---------- The input ----------

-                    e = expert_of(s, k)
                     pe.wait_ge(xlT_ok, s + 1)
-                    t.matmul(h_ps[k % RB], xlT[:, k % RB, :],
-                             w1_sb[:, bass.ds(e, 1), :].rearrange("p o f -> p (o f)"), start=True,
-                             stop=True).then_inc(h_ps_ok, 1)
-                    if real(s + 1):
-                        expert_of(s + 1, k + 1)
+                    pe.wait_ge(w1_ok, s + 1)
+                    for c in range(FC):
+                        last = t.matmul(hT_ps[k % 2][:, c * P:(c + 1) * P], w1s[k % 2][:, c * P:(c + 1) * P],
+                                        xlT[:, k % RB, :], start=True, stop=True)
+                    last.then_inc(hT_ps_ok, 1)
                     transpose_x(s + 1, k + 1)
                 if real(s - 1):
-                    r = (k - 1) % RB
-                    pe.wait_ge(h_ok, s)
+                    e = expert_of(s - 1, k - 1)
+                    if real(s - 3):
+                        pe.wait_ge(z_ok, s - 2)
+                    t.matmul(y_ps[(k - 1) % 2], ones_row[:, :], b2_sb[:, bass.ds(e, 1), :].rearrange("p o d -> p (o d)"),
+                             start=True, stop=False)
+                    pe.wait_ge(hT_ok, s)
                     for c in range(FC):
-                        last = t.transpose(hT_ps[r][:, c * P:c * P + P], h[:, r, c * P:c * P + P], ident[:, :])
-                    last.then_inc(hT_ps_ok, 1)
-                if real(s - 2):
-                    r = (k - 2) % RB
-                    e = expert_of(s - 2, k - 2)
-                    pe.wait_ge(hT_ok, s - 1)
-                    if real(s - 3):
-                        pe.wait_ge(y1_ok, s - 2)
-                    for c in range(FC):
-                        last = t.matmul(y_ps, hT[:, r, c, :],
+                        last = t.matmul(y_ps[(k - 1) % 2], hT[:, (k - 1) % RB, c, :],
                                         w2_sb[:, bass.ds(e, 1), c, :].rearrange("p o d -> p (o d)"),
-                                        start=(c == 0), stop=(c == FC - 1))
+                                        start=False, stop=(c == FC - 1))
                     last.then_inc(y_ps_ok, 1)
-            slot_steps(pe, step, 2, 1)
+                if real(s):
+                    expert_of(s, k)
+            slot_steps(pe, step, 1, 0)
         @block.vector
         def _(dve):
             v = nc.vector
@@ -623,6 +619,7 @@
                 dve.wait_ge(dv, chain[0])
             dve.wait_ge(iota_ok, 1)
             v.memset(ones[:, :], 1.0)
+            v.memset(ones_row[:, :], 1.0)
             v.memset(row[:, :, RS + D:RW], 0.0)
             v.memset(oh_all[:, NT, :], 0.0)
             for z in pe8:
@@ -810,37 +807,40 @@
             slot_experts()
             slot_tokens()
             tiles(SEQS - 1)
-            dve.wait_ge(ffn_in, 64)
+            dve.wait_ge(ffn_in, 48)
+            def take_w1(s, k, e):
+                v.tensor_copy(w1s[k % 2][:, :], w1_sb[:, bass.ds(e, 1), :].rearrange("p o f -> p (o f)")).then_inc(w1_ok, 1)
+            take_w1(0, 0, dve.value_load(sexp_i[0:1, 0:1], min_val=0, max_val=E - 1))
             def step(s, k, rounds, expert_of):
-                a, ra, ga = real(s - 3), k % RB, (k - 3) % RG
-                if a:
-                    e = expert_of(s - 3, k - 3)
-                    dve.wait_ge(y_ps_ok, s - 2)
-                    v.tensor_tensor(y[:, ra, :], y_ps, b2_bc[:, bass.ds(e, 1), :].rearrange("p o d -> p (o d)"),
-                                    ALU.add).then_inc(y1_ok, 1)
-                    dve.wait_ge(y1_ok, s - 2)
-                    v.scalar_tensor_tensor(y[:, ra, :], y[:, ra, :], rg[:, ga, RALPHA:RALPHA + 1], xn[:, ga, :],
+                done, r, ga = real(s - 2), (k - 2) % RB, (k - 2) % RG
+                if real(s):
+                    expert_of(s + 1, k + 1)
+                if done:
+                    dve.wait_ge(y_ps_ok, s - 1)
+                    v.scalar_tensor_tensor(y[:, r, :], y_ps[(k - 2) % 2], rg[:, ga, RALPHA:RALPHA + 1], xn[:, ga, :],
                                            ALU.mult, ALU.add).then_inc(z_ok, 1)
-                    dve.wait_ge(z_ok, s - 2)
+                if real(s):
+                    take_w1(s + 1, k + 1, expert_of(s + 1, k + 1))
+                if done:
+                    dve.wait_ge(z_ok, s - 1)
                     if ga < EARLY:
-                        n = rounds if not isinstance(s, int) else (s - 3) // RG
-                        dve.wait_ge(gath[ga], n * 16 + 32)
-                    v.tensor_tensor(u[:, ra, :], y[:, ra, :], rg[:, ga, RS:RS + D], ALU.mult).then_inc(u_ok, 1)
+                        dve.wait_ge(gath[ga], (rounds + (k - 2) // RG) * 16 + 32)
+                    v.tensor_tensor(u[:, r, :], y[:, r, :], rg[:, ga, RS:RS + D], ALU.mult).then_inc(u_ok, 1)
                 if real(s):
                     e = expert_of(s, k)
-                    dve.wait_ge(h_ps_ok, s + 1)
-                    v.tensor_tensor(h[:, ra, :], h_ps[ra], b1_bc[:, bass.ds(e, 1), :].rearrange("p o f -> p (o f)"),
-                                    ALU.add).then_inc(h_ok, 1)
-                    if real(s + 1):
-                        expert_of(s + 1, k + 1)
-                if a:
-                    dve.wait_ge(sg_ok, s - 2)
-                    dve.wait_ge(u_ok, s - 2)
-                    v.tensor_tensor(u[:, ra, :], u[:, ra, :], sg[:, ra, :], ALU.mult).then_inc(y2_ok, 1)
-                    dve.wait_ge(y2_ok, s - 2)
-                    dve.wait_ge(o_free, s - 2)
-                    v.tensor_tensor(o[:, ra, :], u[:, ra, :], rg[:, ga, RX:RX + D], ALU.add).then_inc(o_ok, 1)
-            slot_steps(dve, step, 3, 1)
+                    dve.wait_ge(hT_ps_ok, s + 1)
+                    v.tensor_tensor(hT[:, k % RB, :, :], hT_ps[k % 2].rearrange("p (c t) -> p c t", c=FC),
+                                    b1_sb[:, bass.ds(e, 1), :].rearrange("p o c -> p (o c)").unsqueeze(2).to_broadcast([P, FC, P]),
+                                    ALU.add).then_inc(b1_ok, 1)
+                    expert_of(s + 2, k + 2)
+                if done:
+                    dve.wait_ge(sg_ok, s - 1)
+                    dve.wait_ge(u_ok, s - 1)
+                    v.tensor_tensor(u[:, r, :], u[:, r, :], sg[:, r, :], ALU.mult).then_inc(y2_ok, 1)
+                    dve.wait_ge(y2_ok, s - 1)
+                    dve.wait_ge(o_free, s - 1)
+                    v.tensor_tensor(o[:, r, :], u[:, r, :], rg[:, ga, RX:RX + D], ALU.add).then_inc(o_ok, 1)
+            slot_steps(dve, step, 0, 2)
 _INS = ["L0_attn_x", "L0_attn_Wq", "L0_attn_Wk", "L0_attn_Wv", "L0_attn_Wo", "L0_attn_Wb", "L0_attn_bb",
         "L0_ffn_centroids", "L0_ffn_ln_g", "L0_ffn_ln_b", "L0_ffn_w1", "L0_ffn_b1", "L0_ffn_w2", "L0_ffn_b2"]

----------

**Task goal**
Keep only the lines from the one containing "dve.wait_ge(y2_ok, s - 2)" through the final line of the records, and transcribe them exactly.

**Solution to this task**
-                    dve.wait_ge(y2_ok, s - 2)
-                    dve.wait_ge(o_free, s - 2)
-                    v.tensor_tensor(o[:, ra, :], u[:, ra, :], rg[:, ga, RX:RX + D], ALU.add).then_inc(o_ok, 1)
-            slot_steps(dve, step, 3, 1)
+                    dve.wait_ge(hT_ps_ok, s + 1)
+                    v.tensor_tensor(hT[:, k % RB, :, :], hT_ps[k % 2].rearrange("p (c t) -> p c t", c=FC),
+                                    b1_sb[:, bass.ds(e, 1), :].rearrange("p o c -> p (o c)").unsqueeze(2).to_broadcast([P, FC, P]),
+                                    ALU.add).then_inc(b1_ok, 1)
+                    expert_of(s + 2, k + 2)
+                if done:
+                    dve.wait_ge(sg_ok, s - 1)
+                    dve.wait_ge(u_ok, s - 1)
+                    v.tensor_tensor(u[:, r, :], u[:, r, :], sg[:, r, :], ALU.mult).then_inc(y2_ok, 1)
+                    dve.wait_ge(y2_ok, s - 1)
+                    dve.wait_ge(o_free, s - 1)
+                    v.tensor_tensor(o[:, r, :], u[:, r, :], rg[:, ga, RX:RX + D], ALU.add).then_inc(o_ok, 1)
+            slot_steps(dve, step, 0, 2)
 _INS = ["L0_attn_x", "L0_attn_Wq", "L0_attn_Wk", "L0_attn_Wv", "L0_attn_Wo", "L0_attn_Wb", "L0_attn_bb",
         "L0_ffn_centroids", "L0_ffn_ln_g", "L0_ffn_ln_b", "L0_ffn_w1", "L0_ffn_b1", "L0_ffn_w2", "L0_ffn_b2"]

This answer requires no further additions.